Import of 900,000 tonnes crude palm oil likely
14/2/06 KARACHI (Daily Times) - The country is likely to import 900,000 metric tons of crude palm oil in 2006, which will be the largest import of the commodity, due to plans to set up oil refineries.
Senior officials in the food and commerce ministries said in a significant change the country was expected to import 900,000 metric tons of crude palm oil in 2006, which marked a notable shift in import pattern because hitherto it had been importing refined oils and the volume of imported crude oils had been negligible.
"Several new vegetable oil refineries are coming up in the country and some of them will begin operations within a year resulting in more imports of crude palm oil instead of refined palm oil," said a senior official in the ministry of food, agriculture and livestock.
“During the current year, the estimated total vegetable oils' refining capacity would be 3,000 tonnes a day, spread among four or five refineries."
He said the development would lead to significant decline in refined edible oil imports and the price of crude palm oil was cheaper by $35 a ton compared with import of refined palm oils.
"It will be more viable and productive to import crude palm oil and refine it in the country instead of directly importing refined oils," said the official at the federal ministry of food, agriculture and livestock.

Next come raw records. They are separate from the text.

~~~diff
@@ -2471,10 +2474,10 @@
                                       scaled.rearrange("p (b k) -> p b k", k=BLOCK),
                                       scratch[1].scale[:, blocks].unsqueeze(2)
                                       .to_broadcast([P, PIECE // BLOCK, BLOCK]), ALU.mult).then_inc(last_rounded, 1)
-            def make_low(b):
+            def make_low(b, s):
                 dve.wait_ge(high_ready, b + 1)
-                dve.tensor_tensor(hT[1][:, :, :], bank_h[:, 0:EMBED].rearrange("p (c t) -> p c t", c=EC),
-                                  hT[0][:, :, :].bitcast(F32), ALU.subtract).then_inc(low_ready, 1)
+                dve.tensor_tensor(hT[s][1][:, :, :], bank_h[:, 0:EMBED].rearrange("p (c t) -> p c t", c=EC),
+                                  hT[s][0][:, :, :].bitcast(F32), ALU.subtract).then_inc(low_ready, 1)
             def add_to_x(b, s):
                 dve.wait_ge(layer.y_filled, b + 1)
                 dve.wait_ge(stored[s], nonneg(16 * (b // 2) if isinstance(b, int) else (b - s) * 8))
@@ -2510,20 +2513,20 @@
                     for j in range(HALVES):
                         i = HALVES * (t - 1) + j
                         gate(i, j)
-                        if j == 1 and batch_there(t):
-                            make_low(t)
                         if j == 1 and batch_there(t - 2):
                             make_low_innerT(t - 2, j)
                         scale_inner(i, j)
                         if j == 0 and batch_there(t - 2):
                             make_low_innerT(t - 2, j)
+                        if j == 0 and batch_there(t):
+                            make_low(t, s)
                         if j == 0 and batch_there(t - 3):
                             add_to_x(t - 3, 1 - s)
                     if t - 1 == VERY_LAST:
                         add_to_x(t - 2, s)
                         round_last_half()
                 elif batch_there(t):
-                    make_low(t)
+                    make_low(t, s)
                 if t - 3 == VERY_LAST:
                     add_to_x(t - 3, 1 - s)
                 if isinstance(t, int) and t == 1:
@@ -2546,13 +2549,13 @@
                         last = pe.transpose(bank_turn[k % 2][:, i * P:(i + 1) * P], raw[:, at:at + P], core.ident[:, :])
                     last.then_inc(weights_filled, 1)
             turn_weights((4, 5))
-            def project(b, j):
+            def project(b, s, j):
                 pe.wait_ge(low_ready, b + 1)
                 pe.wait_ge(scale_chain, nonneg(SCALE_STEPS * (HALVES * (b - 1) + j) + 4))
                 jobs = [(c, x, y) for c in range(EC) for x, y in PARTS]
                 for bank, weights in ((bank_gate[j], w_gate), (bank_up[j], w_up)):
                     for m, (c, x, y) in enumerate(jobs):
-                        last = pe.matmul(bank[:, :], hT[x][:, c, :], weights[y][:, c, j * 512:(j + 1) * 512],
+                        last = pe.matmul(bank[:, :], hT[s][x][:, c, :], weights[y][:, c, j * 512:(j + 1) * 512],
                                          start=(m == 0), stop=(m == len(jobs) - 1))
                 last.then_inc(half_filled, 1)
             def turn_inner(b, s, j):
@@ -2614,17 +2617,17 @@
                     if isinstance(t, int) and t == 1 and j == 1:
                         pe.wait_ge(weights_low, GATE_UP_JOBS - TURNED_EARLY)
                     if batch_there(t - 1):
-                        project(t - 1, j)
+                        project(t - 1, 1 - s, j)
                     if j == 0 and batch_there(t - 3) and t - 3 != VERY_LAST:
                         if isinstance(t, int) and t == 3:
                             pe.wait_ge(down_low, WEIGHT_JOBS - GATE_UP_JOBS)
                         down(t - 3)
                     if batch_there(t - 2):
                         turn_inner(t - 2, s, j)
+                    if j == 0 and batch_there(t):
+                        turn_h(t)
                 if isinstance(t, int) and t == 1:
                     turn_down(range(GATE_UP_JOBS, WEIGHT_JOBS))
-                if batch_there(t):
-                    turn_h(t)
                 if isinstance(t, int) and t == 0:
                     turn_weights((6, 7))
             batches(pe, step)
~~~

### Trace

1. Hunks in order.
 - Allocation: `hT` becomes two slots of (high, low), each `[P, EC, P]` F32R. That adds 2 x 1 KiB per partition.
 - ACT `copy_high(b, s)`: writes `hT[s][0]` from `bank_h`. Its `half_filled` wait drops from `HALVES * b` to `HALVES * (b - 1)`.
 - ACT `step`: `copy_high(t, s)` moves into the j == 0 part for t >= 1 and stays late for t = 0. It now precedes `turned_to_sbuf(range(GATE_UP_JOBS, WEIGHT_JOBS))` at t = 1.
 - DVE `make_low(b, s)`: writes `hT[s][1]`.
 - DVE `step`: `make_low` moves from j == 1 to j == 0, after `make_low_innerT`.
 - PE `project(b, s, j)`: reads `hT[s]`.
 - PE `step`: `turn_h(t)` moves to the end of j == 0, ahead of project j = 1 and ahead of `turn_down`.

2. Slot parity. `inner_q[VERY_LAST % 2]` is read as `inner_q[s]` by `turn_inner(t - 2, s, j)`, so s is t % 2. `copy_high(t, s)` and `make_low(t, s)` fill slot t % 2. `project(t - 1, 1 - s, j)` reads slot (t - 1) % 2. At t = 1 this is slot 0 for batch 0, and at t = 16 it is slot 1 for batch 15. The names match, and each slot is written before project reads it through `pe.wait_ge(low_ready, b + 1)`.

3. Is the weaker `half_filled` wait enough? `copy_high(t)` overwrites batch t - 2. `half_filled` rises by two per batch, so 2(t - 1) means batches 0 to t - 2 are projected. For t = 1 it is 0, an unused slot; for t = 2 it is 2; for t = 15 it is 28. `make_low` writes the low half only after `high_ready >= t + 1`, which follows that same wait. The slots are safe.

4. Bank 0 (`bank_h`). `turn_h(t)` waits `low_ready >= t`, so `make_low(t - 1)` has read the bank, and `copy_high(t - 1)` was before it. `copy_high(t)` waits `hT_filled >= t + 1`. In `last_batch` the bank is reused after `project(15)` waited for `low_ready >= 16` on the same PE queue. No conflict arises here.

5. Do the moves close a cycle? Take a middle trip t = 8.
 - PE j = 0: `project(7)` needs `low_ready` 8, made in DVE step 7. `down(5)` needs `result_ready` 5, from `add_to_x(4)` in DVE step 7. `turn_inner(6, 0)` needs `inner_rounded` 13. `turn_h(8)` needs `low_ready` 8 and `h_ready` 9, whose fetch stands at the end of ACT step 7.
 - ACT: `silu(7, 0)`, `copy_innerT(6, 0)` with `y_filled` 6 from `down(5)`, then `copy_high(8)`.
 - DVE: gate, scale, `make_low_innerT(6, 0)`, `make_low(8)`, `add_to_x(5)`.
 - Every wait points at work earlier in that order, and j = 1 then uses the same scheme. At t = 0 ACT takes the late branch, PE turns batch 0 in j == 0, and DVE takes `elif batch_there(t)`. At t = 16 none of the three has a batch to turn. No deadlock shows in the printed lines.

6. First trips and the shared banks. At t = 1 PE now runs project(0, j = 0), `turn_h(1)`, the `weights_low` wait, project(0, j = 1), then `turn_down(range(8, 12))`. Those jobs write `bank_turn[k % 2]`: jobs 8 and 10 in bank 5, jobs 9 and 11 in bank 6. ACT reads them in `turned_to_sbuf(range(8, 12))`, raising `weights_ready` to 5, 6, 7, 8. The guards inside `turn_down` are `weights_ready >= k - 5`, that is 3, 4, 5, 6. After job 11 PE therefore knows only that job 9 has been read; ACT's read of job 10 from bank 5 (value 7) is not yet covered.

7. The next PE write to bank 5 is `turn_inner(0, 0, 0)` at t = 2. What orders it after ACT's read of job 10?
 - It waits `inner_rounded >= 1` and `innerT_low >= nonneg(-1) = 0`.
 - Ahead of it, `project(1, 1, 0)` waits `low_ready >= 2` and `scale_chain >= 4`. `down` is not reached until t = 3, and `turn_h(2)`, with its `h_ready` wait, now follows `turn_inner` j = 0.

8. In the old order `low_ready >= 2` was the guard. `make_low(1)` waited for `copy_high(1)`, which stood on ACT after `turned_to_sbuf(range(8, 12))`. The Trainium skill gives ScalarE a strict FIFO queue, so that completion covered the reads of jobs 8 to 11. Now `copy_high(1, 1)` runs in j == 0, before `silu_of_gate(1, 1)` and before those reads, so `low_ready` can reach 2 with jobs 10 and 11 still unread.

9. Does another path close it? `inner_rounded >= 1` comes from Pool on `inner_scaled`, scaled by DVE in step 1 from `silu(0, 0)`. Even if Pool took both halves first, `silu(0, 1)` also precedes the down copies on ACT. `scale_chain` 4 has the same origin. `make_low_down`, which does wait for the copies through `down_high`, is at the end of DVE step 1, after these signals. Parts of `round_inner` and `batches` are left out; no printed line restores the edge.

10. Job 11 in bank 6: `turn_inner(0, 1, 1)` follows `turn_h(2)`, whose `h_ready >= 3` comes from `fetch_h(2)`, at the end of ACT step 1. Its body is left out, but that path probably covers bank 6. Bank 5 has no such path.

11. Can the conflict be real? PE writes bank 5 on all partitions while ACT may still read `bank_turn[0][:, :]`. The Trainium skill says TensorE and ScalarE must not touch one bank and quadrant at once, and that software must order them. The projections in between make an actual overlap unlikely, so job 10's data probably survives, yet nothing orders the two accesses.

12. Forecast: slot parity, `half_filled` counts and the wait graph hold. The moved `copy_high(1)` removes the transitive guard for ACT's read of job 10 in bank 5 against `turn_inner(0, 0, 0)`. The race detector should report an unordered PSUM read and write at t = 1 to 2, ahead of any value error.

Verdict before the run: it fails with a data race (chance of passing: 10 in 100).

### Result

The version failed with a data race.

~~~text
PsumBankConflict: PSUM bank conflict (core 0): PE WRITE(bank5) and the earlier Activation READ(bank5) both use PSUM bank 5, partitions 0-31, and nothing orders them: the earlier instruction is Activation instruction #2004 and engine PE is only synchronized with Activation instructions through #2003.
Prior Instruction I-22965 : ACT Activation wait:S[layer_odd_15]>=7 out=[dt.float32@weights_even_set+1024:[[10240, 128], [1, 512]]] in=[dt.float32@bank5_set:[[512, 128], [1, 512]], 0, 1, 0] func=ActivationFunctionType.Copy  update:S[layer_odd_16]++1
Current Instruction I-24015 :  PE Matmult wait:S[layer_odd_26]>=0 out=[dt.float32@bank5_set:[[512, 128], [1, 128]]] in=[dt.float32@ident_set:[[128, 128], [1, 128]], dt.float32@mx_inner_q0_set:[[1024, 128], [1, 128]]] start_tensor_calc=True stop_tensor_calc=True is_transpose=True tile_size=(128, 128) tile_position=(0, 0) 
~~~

The country has an annual vegetable oils’ consumption of around 2.5 million ton, out of which 1.5 million tons are imported. Imports so far comprised around 1.3 million ton refined, bleached and refined palmolein, 150,000 tons refined palm oil and 50,000 tons soy oil.
The authorities believe the setting up of refining units in the country would not only provide business opportunities to domestic companies and generates employment for the local populace, it would also help reducing import bill to some extent.
“The refined edible shares a big chunk in total annual imports every year,” said a commerce ministry official citing recent trade data. “Import taxes are the same for both oils, but soy oil is costlier in the world market and this has proved a dampener for its imports by Pakistan."
He said initially more than 80 percent of the annual edible oil imports used to be from Malaysia, but now Indonesia had a significant 40 percent share in the country’s total palm oil imports.
Traders see the imports of refined edible declining in the days to come as some four edible oil refineries under joint ventures of local and foreign investors are likely to start operations later in the year.
"Work on a couple of refineries has already begun," said a senior trader privy to the development. "The first one is being set up at Port Qasim under a joint venture between Pakistan and Singapore for which a deal was signed between the Port Qasim Authority and the investor company."
He said the refinery, with storage facility, was being set up at an estimated cost Rs 624 million and the Singaporean investor company had entered into the agreement with Port Qasim Authority for the setting up of the unit.
"As per agreement 45 percent cost of the project will be shared by the Pakistani investor and 55 percent by Singapore firm Wilmar," he added. "The other projects are also designed for Karachi in the same industrial area and in which one has some foreign stakes."